We’re following the second plan – invest when down, and lighten (even to 0%) when up. However, there is nothing wrong with the first method for investors who don't have the time or the expertise to be active investors.

Sadly, too many investors follow plan 9 (from outer space) – they load up on emerging markets funds after a big 3-5 year run, only to get slammed by the eventual hit these markets will take. Then they sell low. We know this happens because funds in this category often have tax loss carry forwards on the books – ghosts of bad investments by investors.

We can tell we're probably near a market peak when all the past losses on the books of old emerging market funds are gone. Today, the Vanguard Emerging Market Index fund (VEIEX) – one of the largest (started in 1994) and a favorite here – has almost no capital gains on the books, even after a 5-year average ANNUALIZED return of 23%. That's one of the best performing funds in recent years, and as a group, shareholders haven’t made a dime. That should give you an idea of how badly fund investors time their buying and selling of emerging market funds. (Not to brag, but our other fund favorites in this category have beaten even this top–performing, low-fee emerging market index fund, and the bulk of all emerging market funds since we added them as favorites).

Investor activity is a good way to gauge optimism – tracking what they’re buying and what they’re selling. This is our primary gauge of investment opportunity.
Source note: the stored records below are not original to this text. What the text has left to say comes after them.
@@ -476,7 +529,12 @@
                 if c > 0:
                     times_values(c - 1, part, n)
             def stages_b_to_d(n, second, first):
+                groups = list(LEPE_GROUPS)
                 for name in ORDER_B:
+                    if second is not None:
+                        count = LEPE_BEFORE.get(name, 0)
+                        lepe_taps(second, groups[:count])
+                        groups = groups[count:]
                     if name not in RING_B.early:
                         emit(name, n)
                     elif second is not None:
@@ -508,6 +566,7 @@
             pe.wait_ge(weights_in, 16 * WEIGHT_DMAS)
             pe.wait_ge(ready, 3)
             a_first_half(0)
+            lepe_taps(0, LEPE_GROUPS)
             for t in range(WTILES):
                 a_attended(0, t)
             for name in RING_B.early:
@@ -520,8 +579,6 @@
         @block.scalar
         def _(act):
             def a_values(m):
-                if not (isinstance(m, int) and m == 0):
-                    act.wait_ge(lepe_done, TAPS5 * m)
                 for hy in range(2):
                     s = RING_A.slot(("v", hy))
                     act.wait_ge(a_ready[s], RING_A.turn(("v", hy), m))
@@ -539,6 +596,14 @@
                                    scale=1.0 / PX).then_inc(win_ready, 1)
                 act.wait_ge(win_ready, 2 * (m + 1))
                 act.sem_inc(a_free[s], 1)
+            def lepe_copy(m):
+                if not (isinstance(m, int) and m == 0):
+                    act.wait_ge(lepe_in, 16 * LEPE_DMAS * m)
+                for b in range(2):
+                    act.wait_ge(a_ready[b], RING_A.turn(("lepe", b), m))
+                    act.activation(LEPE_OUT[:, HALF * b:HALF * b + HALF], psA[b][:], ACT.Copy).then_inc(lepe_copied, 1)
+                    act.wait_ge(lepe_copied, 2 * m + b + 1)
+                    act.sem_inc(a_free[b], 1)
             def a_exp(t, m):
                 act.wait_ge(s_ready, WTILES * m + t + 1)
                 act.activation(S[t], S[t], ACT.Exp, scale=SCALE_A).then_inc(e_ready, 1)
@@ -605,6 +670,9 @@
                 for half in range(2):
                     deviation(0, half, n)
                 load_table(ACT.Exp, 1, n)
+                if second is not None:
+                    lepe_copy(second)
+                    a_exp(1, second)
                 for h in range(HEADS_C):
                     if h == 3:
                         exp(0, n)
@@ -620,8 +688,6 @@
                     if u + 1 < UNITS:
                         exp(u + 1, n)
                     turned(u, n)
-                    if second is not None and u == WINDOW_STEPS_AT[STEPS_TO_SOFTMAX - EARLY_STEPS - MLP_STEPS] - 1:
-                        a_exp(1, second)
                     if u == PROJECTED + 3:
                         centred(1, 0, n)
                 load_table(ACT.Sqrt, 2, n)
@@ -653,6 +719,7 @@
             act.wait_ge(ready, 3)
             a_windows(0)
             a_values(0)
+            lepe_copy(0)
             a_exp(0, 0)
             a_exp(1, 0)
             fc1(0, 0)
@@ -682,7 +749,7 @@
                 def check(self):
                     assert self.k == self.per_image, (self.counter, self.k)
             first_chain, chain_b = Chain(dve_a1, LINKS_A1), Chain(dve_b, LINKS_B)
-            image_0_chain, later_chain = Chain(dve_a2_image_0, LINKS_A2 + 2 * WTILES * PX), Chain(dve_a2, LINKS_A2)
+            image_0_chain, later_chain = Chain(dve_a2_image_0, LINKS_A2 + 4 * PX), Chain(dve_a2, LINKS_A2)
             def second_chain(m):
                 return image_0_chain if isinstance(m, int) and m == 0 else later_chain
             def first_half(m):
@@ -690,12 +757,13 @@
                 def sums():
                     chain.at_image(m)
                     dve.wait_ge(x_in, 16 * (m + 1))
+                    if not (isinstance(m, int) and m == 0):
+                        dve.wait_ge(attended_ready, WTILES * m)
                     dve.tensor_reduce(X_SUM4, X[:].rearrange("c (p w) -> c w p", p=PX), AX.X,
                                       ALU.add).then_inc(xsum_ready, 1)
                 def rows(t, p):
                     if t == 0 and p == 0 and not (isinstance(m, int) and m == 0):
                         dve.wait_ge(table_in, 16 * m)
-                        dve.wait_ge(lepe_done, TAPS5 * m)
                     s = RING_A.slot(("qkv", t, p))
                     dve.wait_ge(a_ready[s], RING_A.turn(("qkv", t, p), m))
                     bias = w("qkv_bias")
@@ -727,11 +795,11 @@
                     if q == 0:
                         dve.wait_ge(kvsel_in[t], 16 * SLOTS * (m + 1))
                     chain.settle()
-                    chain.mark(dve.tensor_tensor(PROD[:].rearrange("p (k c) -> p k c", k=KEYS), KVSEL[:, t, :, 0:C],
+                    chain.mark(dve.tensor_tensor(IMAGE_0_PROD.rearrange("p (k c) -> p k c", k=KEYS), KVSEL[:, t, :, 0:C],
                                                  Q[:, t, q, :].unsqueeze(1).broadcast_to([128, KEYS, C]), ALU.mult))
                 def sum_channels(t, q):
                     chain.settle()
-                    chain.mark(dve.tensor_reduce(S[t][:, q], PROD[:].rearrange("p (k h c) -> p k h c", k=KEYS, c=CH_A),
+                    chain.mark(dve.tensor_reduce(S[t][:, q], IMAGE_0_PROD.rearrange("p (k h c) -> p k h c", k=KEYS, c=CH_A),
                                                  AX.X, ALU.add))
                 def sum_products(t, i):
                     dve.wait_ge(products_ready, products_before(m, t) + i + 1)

Another is fund company launch dates. Check the inception date of most emerging market funds and you’ll see they were launched in the early 1990s – around the time of big run-ups in emerging markets, and right before a big slide.
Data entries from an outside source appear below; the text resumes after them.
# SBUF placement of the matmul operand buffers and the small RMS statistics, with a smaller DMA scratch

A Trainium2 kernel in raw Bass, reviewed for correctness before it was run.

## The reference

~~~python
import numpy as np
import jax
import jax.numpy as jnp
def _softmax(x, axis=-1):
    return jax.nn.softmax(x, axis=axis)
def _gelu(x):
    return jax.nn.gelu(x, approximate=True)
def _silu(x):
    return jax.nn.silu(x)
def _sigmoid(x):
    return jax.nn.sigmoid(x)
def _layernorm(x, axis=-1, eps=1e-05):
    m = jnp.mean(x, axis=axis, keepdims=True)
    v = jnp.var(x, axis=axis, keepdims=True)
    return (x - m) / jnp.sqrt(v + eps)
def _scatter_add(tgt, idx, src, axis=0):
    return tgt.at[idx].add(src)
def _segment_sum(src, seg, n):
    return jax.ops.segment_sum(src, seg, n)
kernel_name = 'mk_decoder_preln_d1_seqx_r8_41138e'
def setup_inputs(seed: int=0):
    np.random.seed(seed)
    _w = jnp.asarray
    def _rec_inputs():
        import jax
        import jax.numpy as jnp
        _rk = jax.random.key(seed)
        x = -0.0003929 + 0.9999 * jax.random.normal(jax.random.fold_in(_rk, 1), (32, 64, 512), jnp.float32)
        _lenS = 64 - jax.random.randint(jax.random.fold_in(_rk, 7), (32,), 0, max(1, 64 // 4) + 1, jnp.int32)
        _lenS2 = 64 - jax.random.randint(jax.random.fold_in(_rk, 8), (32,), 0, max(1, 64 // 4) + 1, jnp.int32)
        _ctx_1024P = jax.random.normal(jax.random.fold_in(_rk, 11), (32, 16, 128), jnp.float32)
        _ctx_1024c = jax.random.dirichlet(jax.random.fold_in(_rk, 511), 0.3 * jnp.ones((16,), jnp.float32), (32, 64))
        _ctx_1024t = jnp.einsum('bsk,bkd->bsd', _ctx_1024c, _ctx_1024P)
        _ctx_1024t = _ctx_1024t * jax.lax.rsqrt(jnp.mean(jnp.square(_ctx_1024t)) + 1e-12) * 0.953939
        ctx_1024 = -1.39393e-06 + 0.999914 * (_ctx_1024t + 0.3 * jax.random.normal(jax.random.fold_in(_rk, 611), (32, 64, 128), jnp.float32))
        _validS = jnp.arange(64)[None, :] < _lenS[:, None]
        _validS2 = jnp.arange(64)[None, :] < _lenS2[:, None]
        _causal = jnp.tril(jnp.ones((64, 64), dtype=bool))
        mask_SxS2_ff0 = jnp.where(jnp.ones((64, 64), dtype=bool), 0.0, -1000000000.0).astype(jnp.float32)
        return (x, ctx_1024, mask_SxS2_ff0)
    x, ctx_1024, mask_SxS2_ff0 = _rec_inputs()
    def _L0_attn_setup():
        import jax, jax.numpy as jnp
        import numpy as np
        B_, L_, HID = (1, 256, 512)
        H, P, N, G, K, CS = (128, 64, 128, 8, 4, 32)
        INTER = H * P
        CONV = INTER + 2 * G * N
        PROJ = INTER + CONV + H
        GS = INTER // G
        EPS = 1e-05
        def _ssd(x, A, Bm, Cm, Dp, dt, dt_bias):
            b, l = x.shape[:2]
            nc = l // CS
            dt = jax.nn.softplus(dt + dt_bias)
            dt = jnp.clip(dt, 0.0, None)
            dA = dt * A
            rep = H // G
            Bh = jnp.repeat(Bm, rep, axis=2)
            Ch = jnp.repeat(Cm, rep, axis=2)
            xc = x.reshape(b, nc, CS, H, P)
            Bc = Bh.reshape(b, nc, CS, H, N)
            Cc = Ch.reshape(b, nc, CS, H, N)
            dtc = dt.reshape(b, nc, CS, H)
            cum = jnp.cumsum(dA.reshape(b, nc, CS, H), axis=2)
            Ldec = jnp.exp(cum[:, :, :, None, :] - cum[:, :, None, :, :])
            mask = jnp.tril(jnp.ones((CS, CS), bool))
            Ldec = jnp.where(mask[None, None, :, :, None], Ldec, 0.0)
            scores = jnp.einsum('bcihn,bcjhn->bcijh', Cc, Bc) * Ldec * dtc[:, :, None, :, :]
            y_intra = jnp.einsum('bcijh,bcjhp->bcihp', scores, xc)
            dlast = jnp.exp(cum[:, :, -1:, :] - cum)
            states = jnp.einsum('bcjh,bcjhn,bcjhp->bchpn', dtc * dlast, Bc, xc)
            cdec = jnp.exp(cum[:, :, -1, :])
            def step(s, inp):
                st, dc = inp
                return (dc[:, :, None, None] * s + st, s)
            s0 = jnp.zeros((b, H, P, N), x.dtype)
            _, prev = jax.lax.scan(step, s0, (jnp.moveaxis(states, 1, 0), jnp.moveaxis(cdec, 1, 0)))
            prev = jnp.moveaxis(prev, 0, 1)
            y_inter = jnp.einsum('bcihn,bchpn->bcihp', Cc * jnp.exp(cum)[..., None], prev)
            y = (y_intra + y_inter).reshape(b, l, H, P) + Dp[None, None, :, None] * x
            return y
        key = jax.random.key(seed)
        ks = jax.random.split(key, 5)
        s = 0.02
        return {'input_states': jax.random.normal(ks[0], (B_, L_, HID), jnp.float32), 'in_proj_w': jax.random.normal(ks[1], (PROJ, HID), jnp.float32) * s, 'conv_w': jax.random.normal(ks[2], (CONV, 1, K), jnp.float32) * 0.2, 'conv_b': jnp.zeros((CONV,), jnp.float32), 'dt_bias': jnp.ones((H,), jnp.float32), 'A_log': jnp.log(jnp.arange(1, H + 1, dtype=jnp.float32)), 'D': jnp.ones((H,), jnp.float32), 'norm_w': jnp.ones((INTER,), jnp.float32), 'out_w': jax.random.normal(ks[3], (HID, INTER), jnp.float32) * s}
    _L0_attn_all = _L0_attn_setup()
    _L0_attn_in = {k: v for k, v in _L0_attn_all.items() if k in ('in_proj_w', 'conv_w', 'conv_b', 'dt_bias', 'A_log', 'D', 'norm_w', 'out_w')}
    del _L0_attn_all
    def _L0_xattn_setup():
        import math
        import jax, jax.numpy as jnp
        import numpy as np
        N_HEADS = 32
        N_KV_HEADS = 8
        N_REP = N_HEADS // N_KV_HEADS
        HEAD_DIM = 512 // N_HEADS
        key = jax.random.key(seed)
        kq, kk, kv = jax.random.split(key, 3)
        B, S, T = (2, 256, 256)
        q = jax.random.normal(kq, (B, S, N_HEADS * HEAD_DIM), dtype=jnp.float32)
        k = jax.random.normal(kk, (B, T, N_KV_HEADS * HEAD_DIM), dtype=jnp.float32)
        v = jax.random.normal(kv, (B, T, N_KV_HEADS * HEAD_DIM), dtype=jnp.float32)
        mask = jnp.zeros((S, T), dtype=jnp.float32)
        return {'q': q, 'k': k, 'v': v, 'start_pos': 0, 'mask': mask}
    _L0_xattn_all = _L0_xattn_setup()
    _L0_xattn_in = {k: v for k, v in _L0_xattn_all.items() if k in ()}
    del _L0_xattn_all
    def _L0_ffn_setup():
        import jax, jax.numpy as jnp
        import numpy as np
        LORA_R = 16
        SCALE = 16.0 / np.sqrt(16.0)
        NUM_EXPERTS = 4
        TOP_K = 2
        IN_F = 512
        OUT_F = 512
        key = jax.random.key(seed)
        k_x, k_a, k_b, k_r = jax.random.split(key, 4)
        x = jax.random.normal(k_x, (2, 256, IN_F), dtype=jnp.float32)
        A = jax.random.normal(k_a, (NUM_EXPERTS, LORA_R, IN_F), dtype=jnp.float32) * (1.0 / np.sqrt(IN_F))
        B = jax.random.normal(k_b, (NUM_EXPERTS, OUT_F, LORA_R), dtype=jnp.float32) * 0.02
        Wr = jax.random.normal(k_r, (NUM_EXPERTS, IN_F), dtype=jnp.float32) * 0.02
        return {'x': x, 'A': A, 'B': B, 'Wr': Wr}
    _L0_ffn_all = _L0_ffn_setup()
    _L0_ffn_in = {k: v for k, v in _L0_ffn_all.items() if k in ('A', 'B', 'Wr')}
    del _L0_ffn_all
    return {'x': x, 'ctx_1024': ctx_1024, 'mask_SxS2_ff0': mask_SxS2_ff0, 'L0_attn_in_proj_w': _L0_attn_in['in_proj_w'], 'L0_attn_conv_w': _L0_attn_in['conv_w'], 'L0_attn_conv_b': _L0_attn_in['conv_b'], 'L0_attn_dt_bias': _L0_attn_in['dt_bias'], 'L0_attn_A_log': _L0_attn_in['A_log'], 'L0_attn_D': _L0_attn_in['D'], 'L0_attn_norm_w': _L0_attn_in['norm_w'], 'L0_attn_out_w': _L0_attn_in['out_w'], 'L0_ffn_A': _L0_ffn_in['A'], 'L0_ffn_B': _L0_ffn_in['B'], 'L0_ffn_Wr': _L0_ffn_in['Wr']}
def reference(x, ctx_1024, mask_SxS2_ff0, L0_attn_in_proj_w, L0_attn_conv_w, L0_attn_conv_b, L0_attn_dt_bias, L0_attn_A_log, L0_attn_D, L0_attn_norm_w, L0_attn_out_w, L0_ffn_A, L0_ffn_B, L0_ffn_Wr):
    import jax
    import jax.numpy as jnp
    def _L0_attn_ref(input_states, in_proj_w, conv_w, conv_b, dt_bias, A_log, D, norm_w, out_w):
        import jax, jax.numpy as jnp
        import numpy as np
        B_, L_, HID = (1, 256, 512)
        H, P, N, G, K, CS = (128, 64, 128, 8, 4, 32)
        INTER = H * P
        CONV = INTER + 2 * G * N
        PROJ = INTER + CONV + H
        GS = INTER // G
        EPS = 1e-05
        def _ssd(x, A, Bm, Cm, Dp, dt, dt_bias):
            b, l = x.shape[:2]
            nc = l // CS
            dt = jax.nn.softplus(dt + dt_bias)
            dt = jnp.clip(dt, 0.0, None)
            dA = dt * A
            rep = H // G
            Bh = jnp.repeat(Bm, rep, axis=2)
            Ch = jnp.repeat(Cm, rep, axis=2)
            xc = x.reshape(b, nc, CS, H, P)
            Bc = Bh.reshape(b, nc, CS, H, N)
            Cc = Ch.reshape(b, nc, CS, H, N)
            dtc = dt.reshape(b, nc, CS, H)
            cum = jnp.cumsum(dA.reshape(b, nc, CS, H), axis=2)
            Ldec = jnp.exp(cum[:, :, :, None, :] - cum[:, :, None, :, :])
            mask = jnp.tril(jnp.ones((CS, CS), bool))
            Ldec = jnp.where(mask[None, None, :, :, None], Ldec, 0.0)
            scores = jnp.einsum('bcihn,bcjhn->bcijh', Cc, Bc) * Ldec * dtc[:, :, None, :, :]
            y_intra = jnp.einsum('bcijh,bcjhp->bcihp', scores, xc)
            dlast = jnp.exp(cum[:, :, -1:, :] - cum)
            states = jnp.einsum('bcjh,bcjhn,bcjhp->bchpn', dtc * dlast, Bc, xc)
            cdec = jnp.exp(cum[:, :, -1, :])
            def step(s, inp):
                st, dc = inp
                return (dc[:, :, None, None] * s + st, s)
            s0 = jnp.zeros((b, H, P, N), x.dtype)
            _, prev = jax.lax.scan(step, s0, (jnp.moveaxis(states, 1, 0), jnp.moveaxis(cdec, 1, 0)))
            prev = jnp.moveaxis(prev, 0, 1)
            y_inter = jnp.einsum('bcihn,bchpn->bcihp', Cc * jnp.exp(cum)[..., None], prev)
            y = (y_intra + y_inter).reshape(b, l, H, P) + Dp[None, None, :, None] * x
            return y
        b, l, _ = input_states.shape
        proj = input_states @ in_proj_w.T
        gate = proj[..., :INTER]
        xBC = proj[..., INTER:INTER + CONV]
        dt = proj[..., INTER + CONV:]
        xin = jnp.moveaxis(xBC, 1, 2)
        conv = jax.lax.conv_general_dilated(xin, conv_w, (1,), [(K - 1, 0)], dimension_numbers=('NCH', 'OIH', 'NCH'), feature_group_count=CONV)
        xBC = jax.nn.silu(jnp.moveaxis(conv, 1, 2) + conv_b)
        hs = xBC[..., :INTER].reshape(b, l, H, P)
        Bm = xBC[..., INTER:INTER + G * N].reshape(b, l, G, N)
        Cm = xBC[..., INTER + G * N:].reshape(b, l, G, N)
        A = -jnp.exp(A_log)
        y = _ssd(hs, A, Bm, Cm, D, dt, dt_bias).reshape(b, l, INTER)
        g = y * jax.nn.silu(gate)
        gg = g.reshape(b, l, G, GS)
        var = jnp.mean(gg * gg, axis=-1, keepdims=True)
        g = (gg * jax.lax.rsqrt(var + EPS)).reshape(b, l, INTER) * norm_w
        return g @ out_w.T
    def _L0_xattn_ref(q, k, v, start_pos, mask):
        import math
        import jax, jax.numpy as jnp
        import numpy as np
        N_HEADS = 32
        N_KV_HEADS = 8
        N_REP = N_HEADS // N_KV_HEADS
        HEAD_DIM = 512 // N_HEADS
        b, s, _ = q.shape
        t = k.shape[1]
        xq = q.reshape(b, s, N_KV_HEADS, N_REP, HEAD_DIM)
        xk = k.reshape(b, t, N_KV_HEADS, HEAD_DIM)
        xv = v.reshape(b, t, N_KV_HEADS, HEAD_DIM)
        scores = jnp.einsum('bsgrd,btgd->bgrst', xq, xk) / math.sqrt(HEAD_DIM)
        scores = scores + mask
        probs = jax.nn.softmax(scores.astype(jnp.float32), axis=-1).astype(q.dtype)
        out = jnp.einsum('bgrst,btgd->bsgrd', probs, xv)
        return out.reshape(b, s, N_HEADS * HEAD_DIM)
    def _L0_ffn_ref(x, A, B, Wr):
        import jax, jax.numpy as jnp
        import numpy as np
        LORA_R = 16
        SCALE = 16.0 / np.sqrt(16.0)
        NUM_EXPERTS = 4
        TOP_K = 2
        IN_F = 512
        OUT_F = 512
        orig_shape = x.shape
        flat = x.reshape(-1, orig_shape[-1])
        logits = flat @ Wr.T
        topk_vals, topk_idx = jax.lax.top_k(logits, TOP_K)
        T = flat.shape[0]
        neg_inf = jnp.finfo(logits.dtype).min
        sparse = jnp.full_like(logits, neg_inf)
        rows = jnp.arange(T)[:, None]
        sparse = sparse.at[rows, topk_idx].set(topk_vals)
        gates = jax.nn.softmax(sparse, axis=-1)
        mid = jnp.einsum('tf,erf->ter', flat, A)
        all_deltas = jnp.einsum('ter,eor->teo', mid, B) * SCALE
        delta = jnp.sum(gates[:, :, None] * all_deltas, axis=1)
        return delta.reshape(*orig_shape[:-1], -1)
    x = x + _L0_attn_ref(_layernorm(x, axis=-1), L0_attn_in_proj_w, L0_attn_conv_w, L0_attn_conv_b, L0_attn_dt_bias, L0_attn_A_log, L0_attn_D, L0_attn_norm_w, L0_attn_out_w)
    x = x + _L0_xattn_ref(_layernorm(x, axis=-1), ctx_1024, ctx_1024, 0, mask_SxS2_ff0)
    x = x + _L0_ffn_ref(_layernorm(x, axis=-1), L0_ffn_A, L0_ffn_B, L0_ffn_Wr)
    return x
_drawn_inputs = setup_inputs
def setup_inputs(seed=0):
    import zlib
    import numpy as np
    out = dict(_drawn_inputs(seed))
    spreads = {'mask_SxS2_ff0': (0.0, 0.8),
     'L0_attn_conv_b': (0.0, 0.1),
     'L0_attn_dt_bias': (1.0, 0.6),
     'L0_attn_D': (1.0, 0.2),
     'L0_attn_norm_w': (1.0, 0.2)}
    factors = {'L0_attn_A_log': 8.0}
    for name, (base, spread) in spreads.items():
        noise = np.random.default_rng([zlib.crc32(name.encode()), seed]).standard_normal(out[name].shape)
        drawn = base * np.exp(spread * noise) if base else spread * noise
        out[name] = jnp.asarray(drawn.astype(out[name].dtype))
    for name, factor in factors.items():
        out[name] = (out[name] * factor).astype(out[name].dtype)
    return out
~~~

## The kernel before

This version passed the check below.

Another useful indicator is relative valuations across investment categories.

If junk bonds (high yield bonds) are in favor with investors, prices generally run high relative to other bonds. This means a low quality corporate bond might pay just 2% more than an ultra safe U.S. government bond. In times of investor fear of default, junk bonds can pay 4% or more than U.S. government bonds. We had larger allocations to junk bond funds in our model portfolios in the “Enron” days a few years back when these fear premiums were more pronounced.

Emerging market stocks currently trade at a discount of roughly10-15% to the valuations of “emerged” stocks like you find in the U.S. In other words, a beverage company in Brazil may trade at 15 times earnings, while Coca-Cola (KO) trades at 17 times earnings.

Clearly, Coke is a safer investment. The company is based in the U.S. and has global operations. As far as any single stock goes, Coke is relatively low-risk. The chances of currency fluctuations, accounting shenanigans, or political risks destroying your investment in Coke are small.

The Governor of Georgia isn’t going to nationalize Coke. Their core product is safer than most products from the risk of competitors guzzling their market share, and most people that drink Coke can afford to – regardless of where the economy goes. Investors can relax…and enjoy Coke. They’ll even collect dividends along the way. Unlike bank CDs, the dividends will even likely go up over time.

By comparison, a company located in an emerging market is chock full of extra risks. How much cheaper investors expect to get emerging market stocks as a whole is a good indication of how enthusiastic they are about investing in emerging markets in general. Scared investors would expect a big discount. You want to invest where investors are scared to go without major incentives in the form of cheaper stocks.

Just a few years ago, before most emerging market stocks went up 2x, 3x, even 4x or more, emerging market stocks were trading at big discounts to U.S. stocks – 50% or more typically, or 10x earnings compared to 20x earnings in the U.S. Not anymore. Returns have been exceptional because there has been valuation expansion (now stocks trade at higher multiples of earnings) AND earnings have grown faster than safer stocks. This is the double whammy that leads to huge investor returns – it’s exactly what drove tech stocks in the late 1990s.

Rather than considering the risks in emerging markets, investors today are more focused on great opportunities. Unlike in the U.S., economic growth in many emerging markets seems boundless. The worldwide commodity boom has been particularly lucrative for many emerging markets that rely heavily on commodity exports.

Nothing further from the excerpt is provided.